Хоть у меня вовсе не было при входе в острог больших денег, но я как-то
не мог тогда серьезно досадовать на тех из каторжных, которые почти в первые
часы моей острожной жизни, уже обманув меня раз, пренаивно приходили по
другому, по третьему и даже по пятому разу занимать у меня. Но признаюсь в
одном откровенно: мне очень было досадно, что весь этот люд, с своими
наивными хитростями, непременно должен был, как мне казалось, считать меня
простофилей и дурачком и смеяться надо мной, именно потому, что я в пятый
раз давал им деньги. Им непременно должно было казаться, что я поддаюсь на
их обманы и хитрости, и если б, напротив, я им отказывал и прогонял их, то,
я уверен, они стали бы несравненно более уважать меня. Но как я не
досадовал, а отказать все-таки не мог. Досадовал же я потому, что серьезно и
заботливо думал в эти первые дни о том, как и на какой ноге поставлю я себя
в остроге, или, лучше сказать, на какой ноге я должен был стоять с ними. Я
чувствовал и понимал, что вся эта среда для меня совершенно новая, что я в
совершенных потемках, а что в потемках нельзя прожить столько лет. Следовало
приготовиться. Разумеется, я решил, что прежде всего надо поступать прямо,
как внутреннее чувство и совесть велят.

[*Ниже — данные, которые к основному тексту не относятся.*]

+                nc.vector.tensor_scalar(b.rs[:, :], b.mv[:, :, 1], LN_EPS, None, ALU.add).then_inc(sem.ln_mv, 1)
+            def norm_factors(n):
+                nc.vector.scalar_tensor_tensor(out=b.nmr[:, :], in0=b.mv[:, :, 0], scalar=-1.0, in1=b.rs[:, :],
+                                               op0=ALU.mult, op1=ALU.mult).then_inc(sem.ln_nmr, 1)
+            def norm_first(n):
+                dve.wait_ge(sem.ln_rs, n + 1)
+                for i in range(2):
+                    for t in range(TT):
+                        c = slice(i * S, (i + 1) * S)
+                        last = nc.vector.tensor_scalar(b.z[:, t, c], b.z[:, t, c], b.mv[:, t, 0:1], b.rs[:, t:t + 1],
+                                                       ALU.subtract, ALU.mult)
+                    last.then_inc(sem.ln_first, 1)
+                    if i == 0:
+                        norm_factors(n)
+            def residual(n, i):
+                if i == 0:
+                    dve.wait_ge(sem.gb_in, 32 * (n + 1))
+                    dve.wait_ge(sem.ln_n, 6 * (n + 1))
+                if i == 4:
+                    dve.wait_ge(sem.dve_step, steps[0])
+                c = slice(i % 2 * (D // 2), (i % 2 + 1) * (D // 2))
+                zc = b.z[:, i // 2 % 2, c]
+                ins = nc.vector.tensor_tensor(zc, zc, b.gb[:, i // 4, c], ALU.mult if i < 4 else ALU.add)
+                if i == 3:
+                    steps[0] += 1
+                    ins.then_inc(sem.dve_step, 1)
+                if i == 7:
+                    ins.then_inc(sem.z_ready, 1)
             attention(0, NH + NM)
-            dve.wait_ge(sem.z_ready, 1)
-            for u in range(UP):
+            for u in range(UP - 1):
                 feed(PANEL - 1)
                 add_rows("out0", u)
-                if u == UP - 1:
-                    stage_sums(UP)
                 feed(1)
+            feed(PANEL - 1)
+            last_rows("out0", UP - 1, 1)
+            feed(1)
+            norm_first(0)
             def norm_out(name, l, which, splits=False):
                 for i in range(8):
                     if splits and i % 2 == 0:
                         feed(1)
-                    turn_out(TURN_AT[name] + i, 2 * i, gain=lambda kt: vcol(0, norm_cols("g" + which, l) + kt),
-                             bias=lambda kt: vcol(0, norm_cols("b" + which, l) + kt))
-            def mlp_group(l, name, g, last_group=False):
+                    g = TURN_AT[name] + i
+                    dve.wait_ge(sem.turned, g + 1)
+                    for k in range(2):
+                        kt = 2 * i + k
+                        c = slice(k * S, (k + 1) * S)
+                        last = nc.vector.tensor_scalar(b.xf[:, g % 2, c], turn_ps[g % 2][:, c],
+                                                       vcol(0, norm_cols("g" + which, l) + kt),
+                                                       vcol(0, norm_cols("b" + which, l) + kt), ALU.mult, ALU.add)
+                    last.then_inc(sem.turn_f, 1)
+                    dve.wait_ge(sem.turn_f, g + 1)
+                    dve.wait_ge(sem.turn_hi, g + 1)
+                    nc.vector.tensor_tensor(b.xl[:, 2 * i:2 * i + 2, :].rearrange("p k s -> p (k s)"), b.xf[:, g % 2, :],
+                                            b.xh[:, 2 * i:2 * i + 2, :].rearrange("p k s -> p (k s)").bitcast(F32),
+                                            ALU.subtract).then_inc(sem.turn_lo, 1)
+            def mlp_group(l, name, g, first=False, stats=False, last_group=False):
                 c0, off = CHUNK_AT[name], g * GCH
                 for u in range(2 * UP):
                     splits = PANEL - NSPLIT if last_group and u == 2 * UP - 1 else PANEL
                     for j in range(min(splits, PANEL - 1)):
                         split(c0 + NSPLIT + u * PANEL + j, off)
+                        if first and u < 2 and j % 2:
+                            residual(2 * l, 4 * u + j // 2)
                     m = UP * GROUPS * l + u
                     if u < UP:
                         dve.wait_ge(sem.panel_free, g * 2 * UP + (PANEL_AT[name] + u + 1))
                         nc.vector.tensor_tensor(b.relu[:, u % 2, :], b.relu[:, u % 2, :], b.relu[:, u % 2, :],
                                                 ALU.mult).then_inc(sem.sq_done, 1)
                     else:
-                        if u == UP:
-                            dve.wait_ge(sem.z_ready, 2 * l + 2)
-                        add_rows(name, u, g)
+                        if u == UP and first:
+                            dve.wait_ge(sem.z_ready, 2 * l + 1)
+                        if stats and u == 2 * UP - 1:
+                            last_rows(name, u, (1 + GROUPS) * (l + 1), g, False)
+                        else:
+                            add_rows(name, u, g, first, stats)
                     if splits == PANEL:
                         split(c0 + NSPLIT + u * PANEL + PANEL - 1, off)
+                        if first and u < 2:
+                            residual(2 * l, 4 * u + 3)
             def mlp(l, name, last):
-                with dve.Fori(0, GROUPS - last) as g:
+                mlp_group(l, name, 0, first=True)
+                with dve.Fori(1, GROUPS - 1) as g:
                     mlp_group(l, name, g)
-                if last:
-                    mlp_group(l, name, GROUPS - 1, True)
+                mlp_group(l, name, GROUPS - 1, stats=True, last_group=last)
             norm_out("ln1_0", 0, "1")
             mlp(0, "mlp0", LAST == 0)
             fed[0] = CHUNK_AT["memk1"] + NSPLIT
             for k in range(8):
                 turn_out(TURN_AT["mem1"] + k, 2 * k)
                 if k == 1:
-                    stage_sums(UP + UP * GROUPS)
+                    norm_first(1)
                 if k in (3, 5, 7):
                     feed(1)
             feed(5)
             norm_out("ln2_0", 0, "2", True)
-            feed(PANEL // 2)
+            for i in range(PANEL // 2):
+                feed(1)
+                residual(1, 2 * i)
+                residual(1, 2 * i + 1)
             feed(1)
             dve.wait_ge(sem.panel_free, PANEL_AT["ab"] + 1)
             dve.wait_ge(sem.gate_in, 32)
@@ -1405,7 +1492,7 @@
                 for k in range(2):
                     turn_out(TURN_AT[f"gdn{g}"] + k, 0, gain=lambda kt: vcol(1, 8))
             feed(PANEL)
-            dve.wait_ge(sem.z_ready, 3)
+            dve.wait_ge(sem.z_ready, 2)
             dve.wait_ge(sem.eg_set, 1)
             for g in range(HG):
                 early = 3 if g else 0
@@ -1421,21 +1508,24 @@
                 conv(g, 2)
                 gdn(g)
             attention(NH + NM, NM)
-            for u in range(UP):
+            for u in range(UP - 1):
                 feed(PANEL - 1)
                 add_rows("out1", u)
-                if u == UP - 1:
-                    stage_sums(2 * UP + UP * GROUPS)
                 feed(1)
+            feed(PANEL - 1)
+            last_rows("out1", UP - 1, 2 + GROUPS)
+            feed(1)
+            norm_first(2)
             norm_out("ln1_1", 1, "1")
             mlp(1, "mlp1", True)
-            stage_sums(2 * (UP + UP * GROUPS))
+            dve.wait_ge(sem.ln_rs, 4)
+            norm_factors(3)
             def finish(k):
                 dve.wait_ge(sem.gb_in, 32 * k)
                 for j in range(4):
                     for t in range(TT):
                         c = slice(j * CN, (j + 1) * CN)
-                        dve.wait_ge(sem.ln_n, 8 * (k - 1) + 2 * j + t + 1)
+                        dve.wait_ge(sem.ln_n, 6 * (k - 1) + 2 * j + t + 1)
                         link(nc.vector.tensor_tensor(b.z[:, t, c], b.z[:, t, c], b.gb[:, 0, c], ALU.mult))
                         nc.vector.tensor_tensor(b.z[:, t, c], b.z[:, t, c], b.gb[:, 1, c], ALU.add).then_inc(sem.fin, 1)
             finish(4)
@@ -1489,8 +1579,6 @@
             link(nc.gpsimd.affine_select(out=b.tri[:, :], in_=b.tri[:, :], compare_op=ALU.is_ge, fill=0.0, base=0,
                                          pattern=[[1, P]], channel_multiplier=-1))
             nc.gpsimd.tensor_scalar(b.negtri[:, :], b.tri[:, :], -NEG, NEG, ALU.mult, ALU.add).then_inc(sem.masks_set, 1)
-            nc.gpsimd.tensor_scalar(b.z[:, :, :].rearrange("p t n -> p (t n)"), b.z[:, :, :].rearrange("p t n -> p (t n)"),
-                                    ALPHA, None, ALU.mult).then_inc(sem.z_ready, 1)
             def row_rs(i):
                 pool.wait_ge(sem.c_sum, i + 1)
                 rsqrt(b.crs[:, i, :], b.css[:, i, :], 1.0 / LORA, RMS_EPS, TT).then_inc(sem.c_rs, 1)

Но я знал тоже, что ведь это только
афоризм, а передо мной все-таки явится самая неожиданная практика.
И потому, несмотря на все мелочные заботы о своем устройстве в казарме,
о которых я уже упоминал и в которые вовлекал меня по преимуществу Аким
Акимыч, несмотря на то что они несколько и развлекали меня, - страшная,
ядущая тоска все более и более меня мучила. "Мертвый дом! " - говорил я сам
себе, присматриваясь иногда в сумерки, с крылечка нашей казармы, к
арестантам, уже собравшимся с работы и лениво слонявшимся по площадке
острожного двора, из казарм в кухни и обратно. Присматривался к ним и по
лицам и движениям их старался узнавать, что они за люди и какие у них
характеры? Они же шлялись передо мной с нахмуренными лбами или уже слишком
развеселые (эти два вида наиболее встречаются и почти характеристика
каторги), ругались или просто разговаривали или, наконец, прогуливались в
одиночку, как будто в задумчивости, тихо, плавно, иные с усталым и
апатическим видом, другие (даже и здесь!) - с видом заносчивого
превосходства, с шапками набекрень, с тулупами внакидку, с дерзким, лукавым
видом и с нахальной пересмешкой. "Все это моя среда, мой теперешний мир, -
думал я, - с которым, хочу не хочу, а должен жить..." Я пробовал было
расспрашивать и разузнавать об них у Аким Акимыча, с которым очень любил
пить чай, чтоб не быть одному. Мимоходом сказать, чай, в это первое время,
был почти единственною моею пищею. От чаю Аким Акимыч не отказывался и сам
наставлял наш смешной, самодельный, маленький самовар из жести, который дал
мне на поддержание М. Аким Акимыч выпивал обыкновенно один стакан (у него
были и стаканы), выпивал молча и чинно, возвращая мне его, благодарил и
тотчас же принимался отделывать мое одеяло. Но того, что мне надо было
узнать, - сообщить не мог и даже не понимал, к чему я так особенно
интересуюсь характерами окружающих нас и ближайших к нам каторжных, и слушал
меня даже с какой-то хитренькой улыбочкой, очень мне памятной. "Нет, видно,
надо самому испытывать, а не расспрашивать", - подумал я.